-- WORKING DATA follows --

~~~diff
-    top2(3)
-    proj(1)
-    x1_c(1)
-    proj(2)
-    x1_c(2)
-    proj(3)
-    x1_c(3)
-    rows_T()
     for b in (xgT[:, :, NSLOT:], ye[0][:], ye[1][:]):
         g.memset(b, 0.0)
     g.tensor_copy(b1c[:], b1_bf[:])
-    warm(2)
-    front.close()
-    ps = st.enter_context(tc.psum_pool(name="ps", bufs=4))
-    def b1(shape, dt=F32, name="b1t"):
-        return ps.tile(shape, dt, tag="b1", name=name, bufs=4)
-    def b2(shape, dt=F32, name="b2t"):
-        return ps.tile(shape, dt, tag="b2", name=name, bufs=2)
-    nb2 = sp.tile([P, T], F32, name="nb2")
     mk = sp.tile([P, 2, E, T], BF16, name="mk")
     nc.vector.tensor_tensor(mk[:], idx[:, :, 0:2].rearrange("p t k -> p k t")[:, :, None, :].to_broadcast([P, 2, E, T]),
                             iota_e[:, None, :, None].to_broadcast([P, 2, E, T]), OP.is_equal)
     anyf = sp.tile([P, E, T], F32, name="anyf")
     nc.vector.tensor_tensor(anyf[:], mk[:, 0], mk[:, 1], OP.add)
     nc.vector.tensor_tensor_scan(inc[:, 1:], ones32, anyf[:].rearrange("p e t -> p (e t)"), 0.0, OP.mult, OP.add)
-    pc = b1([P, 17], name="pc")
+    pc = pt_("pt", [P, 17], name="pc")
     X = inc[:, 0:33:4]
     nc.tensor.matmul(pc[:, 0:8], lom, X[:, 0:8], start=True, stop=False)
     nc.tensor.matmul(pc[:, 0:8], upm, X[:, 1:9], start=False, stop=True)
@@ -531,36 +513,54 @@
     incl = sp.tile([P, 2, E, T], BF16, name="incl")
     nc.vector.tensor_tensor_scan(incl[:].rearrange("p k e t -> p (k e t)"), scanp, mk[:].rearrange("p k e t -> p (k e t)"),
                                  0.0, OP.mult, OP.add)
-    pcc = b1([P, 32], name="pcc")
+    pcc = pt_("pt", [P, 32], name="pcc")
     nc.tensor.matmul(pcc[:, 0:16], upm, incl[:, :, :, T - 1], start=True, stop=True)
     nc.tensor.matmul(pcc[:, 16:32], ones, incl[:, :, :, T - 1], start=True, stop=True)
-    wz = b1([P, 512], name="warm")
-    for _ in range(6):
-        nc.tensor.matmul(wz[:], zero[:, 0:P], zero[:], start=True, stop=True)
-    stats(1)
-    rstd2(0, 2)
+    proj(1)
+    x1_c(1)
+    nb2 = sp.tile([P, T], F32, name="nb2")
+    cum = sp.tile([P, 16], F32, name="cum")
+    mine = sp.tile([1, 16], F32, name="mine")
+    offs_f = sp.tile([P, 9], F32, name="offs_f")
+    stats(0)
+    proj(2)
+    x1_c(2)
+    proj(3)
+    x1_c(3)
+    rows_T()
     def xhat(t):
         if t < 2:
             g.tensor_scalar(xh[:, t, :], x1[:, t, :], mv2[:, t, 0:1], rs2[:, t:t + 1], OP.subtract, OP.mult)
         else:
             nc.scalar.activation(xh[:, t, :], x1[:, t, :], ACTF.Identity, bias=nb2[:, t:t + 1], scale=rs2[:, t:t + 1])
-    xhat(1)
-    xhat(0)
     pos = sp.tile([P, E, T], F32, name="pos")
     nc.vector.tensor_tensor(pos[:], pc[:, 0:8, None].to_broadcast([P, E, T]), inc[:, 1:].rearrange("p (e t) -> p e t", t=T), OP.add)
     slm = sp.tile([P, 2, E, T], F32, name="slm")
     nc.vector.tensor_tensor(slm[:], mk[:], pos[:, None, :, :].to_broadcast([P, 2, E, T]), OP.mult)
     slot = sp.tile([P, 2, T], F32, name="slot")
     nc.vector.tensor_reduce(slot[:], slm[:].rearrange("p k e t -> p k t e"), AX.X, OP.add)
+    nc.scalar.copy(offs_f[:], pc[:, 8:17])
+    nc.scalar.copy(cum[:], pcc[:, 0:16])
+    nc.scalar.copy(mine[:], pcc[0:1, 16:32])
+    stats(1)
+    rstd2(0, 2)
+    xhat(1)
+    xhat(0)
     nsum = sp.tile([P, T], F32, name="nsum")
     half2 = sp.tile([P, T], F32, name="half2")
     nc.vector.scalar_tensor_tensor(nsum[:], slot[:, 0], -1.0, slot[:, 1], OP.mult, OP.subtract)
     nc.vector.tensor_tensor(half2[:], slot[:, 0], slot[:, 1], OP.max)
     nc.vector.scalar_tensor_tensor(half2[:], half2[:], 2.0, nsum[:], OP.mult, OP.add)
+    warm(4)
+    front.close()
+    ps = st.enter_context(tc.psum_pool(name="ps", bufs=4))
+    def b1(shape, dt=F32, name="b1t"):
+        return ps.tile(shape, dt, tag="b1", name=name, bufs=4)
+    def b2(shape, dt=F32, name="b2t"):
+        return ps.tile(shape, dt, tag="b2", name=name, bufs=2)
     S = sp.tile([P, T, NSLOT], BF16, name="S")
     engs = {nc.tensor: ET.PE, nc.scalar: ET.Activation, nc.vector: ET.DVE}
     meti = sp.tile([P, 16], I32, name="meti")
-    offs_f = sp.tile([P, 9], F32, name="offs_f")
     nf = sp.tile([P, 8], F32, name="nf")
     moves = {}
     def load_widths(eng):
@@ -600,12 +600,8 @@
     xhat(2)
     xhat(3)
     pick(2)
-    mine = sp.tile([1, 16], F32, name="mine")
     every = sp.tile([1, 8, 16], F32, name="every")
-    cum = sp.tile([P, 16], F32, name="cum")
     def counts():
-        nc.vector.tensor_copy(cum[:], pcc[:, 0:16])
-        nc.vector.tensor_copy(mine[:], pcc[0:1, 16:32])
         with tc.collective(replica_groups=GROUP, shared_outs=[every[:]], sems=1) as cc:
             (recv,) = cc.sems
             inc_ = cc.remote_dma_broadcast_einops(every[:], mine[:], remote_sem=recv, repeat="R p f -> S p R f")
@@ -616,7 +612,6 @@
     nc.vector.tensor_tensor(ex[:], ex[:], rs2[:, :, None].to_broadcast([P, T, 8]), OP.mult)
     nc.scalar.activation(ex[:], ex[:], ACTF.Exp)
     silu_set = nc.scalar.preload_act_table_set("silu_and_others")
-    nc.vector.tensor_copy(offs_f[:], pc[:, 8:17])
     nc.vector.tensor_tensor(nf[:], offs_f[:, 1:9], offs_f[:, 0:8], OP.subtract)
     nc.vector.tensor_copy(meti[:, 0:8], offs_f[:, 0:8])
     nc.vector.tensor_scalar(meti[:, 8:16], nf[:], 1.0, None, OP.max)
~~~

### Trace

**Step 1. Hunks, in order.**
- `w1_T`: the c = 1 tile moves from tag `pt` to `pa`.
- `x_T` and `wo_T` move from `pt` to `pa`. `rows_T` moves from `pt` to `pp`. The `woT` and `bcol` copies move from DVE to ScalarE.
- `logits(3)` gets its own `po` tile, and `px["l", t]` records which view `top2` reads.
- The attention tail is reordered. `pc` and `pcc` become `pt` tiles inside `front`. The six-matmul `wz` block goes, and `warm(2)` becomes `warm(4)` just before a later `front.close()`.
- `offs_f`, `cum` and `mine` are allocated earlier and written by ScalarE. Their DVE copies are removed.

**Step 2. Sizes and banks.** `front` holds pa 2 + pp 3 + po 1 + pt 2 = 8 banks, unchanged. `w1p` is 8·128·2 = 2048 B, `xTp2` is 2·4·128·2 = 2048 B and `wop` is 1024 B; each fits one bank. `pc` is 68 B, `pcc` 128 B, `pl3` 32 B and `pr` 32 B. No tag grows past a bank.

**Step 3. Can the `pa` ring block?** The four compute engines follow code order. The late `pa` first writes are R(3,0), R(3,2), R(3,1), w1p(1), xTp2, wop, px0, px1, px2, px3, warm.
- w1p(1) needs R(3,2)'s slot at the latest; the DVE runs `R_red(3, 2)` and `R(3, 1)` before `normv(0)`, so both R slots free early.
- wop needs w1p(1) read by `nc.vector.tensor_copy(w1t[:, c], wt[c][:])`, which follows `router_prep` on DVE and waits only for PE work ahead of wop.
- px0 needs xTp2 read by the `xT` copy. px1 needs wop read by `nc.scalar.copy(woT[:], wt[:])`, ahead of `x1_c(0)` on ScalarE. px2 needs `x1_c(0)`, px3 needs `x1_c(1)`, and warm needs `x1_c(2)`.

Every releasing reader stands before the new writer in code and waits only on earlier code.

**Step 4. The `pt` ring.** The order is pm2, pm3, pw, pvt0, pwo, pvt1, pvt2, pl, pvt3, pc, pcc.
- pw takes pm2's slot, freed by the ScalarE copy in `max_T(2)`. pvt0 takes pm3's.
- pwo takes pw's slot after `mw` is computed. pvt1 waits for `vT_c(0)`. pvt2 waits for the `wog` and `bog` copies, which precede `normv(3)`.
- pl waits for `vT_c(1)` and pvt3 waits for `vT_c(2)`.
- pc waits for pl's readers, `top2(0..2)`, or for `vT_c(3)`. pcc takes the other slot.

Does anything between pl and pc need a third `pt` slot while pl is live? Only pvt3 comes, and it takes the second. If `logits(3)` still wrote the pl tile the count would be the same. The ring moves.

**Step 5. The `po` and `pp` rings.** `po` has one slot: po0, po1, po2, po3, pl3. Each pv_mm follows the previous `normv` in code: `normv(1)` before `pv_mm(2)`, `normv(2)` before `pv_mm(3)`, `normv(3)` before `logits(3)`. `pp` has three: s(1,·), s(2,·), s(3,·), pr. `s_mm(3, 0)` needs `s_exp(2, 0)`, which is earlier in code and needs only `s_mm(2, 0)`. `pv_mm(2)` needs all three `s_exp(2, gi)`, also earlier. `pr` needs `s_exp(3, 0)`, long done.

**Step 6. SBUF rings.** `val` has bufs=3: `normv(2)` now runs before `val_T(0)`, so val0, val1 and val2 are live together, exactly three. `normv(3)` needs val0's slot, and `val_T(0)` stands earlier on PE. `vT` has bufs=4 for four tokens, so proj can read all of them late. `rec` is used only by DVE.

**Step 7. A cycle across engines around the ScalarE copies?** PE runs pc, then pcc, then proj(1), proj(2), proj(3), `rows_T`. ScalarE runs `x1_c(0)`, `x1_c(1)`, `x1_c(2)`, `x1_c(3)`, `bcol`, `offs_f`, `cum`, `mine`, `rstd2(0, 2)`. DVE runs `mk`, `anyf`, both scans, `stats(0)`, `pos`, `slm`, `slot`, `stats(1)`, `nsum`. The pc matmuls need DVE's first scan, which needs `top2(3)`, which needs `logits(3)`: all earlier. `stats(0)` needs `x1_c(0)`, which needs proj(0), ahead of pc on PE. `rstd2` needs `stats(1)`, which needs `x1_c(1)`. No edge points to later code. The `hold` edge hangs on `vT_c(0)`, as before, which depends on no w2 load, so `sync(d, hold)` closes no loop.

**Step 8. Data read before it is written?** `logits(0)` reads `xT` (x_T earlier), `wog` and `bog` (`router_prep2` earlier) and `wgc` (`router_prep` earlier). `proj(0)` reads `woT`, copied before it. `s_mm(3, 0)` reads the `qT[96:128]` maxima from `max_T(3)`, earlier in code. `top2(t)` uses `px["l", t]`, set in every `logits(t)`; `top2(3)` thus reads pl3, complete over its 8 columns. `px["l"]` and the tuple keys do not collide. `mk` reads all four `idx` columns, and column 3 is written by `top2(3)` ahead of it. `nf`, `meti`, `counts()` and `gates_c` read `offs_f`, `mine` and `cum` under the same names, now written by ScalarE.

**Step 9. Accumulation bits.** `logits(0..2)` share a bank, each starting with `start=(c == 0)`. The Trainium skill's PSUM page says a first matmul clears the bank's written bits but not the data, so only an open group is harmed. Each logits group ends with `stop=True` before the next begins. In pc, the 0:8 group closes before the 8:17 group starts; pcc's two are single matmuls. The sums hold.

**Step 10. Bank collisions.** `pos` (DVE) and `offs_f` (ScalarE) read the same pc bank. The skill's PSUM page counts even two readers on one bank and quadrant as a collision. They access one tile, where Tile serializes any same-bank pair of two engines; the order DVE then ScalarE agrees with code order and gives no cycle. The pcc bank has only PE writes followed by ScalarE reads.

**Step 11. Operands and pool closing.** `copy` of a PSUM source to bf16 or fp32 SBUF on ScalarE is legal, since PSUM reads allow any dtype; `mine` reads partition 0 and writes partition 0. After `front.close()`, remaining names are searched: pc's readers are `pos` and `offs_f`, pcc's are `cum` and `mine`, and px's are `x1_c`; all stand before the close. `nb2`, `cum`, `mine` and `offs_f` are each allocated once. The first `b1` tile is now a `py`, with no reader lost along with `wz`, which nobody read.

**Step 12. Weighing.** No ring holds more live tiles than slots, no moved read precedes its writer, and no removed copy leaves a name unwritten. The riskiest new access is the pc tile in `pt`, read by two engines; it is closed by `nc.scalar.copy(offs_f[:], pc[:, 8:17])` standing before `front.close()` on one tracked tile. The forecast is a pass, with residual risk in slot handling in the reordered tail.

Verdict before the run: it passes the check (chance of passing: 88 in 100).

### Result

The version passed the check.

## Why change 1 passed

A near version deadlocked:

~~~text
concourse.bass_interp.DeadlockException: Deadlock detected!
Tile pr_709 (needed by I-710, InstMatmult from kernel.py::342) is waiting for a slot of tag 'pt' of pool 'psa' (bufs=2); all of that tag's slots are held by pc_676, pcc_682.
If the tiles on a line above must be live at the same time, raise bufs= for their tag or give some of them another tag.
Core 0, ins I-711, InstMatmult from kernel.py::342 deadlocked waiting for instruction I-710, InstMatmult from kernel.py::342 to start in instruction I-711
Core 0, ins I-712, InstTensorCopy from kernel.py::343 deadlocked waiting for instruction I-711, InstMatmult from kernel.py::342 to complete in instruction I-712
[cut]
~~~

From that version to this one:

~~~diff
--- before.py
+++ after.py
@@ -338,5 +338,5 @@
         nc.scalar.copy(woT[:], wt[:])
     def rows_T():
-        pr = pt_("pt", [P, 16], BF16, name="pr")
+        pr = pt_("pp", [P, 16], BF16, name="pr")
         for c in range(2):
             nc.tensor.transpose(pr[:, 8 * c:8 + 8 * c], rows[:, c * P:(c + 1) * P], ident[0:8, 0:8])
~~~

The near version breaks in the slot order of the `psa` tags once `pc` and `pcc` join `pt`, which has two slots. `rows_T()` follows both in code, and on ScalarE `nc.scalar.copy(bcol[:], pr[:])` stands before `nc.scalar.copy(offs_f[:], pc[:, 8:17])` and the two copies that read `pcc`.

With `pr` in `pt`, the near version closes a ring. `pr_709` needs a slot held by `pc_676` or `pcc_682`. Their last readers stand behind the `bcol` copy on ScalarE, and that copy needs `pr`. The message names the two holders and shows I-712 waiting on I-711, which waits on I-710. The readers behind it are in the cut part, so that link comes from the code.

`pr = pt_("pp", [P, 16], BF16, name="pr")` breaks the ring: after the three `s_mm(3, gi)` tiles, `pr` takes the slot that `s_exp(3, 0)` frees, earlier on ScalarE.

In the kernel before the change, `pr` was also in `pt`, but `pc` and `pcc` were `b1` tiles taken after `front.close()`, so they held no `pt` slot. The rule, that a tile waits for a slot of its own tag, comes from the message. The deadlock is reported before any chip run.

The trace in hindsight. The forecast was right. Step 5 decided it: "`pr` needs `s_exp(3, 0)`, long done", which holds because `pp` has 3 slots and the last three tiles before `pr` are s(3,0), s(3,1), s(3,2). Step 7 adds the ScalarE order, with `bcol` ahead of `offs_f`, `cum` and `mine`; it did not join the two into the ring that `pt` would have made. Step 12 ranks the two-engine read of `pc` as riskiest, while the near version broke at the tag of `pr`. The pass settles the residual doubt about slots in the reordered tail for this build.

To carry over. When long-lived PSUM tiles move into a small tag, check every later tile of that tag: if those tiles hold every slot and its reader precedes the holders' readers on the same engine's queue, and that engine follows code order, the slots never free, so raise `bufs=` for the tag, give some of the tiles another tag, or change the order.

-- WORKING DATA concluded --

◆ WHAT YOU WILL DO: For each line above that contains "block", make a copy.

◆ SOLUTION FOR THIS PROBLEM:
- The attention tail is reordered. `pc` and `pcc` become `pt` tiles inside `front`. The six-matmul `wz` block goes, and `warm(2)` becomes `warm(4)` just before a later `front.close()`.
**Step 3. Can the `pa` ring block?** The four compute engines follow code order. The late `pa` first writes are R(3,0), R(3,2), R(3,1), w1p(1), xTp2, wop, px0, px1, px2, px3, warm.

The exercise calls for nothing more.